Stored records
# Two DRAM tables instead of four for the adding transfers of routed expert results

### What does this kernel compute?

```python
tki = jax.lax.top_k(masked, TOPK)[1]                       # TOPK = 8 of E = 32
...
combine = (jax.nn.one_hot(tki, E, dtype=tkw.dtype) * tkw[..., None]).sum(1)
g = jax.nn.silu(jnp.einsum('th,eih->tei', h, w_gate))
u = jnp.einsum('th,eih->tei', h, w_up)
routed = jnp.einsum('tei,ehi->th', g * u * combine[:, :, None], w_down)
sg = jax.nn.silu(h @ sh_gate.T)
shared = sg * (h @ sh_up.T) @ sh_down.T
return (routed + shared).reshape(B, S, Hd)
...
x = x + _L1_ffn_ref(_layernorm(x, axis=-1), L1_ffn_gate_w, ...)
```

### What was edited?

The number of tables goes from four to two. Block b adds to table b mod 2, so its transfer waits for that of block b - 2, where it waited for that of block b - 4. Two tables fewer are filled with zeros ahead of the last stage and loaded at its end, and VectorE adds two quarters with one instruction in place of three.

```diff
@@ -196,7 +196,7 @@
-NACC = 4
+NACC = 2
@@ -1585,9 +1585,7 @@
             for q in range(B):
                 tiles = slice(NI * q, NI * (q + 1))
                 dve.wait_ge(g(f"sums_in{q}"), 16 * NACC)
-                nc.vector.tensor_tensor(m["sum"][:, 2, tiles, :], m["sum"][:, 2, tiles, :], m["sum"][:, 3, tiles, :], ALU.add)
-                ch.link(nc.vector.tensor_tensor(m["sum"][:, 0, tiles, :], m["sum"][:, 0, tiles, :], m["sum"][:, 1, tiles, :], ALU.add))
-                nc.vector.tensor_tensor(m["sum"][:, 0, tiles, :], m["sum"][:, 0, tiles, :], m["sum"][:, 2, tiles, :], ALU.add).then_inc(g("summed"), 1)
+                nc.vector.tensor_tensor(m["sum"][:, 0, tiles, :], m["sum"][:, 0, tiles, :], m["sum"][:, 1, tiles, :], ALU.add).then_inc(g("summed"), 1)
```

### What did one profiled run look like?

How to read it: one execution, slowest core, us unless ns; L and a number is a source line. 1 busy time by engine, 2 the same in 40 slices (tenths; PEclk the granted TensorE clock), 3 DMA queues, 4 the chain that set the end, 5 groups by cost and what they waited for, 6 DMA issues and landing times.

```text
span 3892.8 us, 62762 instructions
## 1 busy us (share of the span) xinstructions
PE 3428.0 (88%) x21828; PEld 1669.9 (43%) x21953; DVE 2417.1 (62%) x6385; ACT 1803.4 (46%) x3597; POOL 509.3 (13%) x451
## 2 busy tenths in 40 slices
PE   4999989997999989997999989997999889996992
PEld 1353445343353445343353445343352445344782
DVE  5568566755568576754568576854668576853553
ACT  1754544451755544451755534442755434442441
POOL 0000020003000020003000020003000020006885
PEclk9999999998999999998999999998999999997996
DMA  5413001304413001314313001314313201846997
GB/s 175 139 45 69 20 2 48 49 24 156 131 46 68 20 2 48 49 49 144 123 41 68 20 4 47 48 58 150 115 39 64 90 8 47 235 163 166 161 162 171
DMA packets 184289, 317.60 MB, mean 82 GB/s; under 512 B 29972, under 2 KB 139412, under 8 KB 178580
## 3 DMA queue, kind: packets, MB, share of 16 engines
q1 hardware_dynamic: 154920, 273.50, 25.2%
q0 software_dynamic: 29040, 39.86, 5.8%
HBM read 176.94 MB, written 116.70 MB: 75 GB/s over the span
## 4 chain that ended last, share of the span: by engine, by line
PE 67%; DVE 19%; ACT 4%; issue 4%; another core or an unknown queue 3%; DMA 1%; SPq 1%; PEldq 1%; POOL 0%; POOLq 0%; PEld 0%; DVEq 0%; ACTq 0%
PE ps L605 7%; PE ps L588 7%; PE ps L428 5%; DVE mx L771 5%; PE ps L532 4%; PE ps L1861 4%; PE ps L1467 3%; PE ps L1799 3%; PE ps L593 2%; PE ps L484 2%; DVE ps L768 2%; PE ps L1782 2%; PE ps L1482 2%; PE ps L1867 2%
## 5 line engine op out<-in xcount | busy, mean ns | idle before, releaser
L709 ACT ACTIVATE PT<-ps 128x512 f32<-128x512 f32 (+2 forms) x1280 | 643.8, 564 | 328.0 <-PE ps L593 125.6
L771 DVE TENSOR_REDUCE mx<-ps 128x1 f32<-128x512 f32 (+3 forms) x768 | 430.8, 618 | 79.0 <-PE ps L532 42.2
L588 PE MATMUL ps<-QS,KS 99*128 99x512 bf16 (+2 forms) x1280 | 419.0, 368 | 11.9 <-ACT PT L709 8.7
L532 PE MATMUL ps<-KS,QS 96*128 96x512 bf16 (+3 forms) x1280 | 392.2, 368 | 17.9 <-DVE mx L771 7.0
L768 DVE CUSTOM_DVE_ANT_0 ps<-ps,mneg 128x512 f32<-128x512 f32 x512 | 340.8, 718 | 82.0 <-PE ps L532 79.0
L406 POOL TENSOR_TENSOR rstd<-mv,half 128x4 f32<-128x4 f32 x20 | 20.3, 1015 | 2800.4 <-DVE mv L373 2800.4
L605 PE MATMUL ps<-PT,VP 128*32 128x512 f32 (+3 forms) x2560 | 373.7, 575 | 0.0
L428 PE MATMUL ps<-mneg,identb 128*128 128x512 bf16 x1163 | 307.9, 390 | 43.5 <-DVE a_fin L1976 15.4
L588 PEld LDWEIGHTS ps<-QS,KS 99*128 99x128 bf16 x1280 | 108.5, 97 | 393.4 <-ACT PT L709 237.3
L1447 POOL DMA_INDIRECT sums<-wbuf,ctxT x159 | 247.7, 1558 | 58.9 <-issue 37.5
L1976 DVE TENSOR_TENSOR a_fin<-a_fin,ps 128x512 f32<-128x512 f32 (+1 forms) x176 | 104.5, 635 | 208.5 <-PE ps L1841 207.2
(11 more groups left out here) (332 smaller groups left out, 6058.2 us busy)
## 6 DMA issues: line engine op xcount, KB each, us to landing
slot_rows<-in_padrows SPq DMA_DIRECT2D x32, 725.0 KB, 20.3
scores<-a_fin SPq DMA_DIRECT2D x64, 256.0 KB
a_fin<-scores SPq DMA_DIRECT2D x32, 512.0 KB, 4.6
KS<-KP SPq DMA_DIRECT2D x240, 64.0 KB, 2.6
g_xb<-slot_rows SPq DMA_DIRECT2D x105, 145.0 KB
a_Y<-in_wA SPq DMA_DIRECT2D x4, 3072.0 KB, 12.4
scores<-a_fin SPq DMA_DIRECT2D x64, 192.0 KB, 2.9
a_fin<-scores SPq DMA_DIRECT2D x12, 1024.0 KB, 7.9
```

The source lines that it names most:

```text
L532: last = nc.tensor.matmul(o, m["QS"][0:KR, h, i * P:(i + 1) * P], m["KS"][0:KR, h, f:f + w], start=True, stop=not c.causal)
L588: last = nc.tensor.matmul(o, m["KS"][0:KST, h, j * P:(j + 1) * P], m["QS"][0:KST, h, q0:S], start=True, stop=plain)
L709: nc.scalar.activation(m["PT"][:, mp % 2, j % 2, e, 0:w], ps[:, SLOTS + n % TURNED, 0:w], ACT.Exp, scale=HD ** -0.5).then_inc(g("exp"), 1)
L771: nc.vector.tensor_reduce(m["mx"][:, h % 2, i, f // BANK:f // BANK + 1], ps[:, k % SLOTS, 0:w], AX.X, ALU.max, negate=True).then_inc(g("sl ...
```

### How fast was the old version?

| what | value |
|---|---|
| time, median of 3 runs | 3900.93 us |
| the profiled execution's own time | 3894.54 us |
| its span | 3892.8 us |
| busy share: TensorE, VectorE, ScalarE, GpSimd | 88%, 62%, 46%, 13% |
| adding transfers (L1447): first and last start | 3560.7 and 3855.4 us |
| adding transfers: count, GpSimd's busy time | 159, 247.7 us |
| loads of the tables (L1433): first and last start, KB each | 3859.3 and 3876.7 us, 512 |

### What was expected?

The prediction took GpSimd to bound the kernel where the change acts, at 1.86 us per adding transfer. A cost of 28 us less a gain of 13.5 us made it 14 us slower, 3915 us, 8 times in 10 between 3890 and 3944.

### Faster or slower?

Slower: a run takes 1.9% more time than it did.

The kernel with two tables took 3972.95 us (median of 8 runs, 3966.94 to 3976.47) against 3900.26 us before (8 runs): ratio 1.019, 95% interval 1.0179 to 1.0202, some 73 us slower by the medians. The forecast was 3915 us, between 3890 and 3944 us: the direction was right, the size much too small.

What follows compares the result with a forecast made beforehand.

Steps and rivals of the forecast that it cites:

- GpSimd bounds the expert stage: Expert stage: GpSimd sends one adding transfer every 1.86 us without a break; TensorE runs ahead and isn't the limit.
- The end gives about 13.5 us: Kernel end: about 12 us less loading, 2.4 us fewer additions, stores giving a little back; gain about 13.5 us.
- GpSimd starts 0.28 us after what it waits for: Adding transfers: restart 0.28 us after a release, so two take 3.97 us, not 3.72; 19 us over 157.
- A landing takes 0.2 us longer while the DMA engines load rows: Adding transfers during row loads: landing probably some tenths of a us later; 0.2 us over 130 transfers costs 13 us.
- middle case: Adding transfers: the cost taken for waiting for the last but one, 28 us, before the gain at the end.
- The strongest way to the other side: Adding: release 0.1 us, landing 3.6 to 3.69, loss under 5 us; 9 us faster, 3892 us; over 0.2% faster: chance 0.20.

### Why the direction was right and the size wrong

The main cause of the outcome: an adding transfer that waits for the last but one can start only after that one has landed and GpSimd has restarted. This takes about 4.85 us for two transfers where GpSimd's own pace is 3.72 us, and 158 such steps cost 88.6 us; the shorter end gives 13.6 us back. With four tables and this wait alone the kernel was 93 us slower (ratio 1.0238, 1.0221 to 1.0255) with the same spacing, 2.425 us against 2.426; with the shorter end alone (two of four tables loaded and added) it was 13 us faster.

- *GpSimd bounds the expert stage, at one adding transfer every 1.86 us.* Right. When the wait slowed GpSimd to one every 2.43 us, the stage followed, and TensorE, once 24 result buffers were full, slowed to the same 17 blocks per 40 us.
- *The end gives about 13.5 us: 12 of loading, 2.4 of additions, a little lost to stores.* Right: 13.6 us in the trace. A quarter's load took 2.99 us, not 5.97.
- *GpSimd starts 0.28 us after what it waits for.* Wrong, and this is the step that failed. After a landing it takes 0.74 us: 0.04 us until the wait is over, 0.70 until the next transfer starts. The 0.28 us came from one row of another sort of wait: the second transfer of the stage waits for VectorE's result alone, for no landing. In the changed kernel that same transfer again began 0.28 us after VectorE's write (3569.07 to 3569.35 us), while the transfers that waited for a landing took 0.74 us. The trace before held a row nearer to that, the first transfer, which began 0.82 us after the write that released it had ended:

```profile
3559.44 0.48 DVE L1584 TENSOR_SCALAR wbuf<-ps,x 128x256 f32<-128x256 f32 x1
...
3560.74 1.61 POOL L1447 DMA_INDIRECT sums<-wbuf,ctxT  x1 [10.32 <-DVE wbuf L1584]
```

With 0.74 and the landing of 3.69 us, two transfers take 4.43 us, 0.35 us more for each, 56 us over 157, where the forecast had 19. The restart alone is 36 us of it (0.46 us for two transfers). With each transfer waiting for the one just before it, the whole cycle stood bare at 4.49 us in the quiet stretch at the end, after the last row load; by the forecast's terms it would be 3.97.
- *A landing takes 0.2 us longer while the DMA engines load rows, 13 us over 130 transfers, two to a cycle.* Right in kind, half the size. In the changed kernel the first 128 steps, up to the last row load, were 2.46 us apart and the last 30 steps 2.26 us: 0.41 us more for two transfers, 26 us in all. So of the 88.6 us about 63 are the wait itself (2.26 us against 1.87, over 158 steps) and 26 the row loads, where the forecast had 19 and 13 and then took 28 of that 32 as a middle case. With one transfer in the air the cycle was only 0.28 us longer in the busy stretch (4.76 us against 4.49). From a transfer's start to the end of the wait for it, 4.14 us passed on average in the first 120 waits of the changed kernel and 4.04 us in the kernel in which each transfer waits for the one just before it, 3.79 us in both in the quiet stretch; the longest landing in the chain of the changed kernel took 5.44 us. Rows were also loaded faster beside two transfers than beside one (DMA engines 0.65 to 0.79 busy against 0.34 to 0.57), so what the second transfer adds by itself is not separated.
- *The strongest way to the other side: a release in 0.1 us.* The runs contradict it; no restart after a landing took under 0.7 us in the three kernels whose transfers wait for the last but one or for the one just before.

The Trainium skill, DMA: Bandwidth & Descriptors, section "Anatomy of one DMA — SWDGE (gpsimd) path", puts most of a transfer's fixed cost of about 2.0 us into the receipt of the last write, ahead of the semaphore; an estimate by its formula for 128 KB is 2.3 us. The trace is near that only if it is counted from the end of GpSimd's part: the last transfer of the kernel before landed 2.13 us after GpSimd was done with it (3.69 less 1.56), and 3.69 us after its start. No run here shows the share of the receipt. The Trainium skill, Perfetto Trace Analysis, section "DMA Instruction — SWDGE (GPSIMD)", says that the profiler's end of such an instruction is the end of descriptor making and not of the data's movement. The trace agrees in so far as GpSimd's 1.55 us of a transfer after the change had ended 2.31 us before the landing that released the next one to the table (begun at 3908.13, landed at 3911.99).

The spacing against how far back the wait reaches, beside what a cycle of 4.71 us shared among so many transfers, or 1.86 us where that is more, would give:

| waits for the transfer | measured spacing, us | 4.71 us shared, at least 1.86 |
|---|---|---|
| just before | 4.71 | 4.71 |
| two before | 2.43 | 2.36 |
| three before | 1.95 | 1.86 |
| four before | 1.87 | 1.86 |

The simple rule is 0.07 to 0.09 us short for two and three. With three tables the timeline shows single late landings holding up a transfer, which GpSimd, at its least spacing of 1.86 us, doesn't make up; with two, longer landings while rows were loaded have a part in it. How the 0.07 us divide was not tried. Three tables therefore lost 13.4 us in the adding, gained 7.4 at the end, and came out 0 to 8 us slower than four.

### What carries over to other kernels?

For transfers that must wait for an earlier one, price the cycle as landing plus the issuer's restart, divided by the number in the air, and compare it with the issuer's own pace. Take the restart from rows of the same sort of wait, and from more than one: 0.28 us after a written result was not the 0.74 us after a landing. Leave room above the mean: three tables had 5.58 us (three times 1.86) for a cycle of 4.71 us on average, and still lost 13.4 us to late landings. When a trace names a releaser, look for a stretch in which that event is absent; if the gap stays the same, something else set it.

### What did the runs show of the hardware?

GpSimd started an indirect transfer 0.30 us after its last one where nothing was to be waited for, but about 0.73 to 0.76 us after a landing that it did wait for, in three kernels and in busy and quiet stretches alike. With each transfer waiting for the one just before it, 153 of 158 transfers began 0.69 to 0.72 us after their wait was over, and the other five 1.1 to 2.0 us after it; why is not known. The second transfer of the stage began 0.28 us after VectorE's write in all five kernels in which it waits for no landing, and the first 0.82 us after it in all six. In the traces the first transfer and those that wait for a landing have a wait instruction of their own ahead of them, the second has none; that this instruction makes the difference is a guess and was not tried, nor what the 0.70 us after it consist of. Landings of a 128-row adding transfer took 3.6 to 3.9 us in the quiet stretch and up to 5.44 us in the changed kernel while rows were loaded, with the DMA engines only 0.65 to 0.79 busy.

Exercise directions: All lines of the records above with the word "under" in them are to be copied.

Answer area:
DMA packets 184289, 317.60 MB, mean 82 GB/s; under 512 B 29972, under 2 KB 139412, under 8 KB 178580
- The strongest way to the other side: Adding: release 0.1 us, landing 3.6 to 3.69, loss under 5 us; 9 us faster, 3892 us; over 0.2% faster: chance 0.20.
- *The strongest way to the other side: a release in 0.1 us.* The runs contradict it; no restart after a landing took under 0.7 us in the three kernels whose transfers wait for the last but one or for the one just before.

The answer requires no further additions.